Canada's Economic Prospects, Royal Commission on
The idea for this royal commission was based on a draft article by Walter GORDON in 1955 questioning the validity of a number of the government's economic policies, particularly the question of selling control of Canada's natural resources and business enterprises to foreigners. Gordon was then asked if he would act as chairman.
With the help of Douglas LePan, the commission's director of research, a research staff was assembled, mostly from universities. Thirty-three studies were undertaken, each of which was published separately. This was the first time that any country had attempted such a comprehensive undertaking, and there was a great deal of public interest in the commission's work. A recurrent theme throughout was the concern felt about the acquisition by foreigners, mostly American, of Canadian resources and business enterprises. The commission completed its work within the 18 months it had set for itself, and its conclusions were summarized in a preliminary report of 3 December 1956. The final report was not completed until November 1957.
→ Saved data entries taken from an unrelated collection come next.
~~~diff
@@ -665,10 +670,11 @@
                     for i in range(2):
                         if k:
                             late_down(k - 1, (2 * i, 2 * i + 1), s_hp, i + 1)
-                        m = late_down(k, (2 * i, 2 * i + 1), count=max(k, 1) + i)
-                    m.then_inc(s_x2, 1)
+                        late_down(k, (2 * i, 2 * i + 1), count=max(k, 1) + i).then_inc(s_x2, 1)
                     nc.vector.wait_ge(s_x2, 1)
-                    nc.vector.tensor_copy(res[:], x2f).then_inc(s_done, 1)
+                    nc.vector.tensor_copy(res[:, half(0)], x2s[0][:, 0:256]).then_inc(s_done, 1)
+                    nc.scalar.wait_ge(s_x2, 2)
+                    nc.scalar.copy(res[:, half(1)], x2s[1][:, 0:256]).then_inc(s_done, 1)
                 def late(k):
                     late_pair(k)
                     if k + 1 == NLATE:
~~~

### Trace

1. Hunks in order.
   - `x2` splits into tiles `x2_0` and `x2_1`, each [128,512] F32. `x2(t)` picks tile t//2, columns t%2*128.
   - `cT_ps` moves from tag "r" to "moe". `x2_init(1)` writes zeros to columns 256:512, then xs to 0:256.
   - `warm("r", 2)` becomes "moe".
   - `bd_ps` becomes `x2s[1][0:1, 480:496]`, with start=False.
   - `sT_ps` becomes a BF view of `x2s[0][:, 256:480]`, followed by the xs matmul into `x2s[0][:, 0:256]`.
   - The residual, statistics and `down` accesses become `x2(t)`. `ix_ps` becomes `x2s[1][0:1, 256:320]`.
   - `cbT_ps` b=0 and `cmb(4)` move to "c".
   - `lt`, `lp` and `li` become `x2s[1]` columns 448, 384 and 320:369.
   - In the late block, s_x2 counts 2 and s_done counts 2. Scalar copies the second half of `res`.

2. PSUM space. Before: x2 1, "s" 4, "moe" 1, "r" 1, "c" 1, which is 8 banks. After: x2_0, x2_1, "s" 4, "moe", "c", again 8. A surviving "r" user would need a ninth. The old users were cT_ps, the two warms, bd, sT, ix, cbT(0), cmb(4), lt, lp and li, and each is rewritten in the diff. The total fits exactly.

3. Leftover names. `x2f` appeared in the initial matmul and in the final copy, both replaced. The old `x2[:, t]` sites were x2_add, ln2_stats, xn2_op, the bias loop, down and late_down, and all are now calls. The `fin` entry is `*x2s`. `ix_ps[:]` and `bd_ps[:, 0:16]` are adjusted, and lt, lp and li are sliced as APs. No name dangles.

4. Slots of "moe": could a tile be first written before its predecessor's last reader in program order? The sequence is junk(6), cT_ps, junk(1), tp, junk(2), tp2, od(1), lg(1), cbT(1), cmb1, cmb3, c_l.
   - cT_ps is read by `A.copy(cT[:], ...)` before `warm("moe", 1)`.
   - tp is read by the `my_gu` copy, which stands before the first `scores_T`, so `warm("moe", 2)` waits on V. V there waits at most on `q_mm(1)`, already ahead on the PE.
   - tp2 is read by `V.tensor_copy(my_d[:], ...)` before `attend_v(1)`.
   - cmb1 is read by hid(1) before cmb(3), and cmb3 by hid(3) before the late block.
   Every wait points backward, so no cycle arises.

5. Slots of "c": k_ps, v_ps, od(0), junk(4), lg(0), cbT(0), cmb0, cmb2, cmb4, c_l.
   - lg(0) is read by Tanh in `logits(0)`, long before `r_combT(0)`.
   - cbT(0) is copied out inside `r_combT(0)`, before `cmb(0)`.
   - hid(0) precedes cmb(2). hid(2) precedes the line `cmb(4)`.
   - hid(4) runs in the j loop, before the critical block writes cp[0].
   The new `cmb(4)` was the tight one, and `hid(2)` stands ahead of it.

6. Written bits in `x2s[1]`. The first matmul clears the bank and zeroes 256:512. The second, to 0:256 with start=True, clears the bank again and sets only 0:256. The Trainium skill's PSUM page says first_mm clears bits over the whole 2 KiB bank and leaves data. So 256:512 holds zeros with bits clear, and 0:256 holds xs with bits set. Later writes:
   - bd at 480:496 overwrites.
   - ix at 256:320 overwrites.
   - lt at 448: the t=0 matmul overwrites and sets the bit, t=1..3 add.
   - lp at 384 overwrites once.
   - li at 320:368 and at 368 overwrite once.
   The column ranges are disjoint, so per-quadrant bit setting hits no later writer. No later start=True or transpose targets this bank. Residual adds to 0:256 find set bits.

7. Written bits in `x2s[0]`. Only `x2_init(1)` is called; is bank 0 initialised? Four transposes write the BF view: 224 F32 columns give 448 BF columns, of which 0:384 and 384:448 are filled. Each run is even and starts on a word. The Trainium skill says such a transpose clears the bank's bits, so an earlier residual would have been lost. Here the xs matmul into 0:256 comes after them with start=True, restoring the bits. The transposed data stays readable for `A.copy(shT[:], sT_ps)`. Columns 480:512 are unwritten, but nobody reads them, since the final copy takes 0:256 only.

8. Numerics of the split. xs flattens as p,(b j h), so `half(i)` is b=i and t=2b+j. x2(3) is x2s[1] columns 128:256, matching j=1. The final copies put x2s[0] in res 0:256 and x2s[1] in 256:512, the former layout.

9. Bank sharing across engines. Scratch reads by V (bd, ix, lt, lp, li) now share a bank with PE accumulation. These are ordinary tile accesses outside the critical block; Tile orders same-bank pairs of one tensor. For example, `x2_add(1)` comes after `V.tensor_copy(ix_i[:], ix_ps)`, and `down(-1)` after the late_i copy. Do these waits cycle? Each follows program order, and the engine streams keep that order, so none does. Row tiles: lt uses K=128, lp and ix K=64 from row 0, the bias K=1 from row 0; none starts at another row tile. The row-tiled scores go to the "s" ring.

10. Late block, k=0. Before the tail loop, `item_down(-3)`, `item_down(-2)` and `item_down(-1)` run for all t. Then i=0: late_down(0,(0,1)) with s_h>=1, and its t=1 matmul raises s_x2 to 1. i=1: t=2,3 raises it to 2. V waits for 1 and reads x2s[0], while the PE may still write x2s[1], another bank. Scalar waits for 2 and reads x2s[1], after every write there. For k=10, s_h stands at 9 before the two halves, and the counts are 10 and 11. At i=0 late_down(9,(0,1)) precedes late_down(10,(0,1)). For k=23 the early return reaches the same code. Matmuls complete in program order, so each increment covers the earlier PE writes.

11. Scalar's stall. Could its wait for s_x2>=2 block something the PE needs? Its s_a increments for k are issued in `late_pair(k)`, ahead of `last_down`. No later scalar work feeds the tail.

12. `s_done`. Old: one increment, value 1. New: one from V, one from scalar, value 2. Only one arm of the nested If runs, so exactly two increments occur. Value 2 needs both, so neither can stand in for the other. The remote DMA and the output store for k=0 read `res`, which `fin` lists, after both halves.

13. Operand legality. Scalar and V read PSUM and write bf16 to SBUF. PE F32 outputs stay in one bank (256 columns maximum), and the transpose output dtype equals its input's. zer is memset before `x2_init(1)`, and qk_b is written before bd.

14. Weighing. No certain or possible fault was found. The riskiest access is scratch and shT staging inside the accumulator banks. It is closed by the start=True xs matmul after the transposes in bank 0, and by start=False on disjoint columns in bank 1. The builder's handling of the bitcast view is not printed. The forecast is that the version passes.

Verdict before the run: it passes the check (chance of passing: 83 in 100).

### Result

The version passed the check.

In its 2 reports the commission made some long-term forecasts for the next 25 years about the population growth, the size of the labour force, and the probable development of different sections of the economy. Most of these various estimates were remarkably close to the actual results. The commission also submitted over 50 proposals and suggestions, nearly all of which have since been incorporated in legislation or adopted administratively. The principal exceptions were its proposals with regard to FOREIGN INVESTMENT.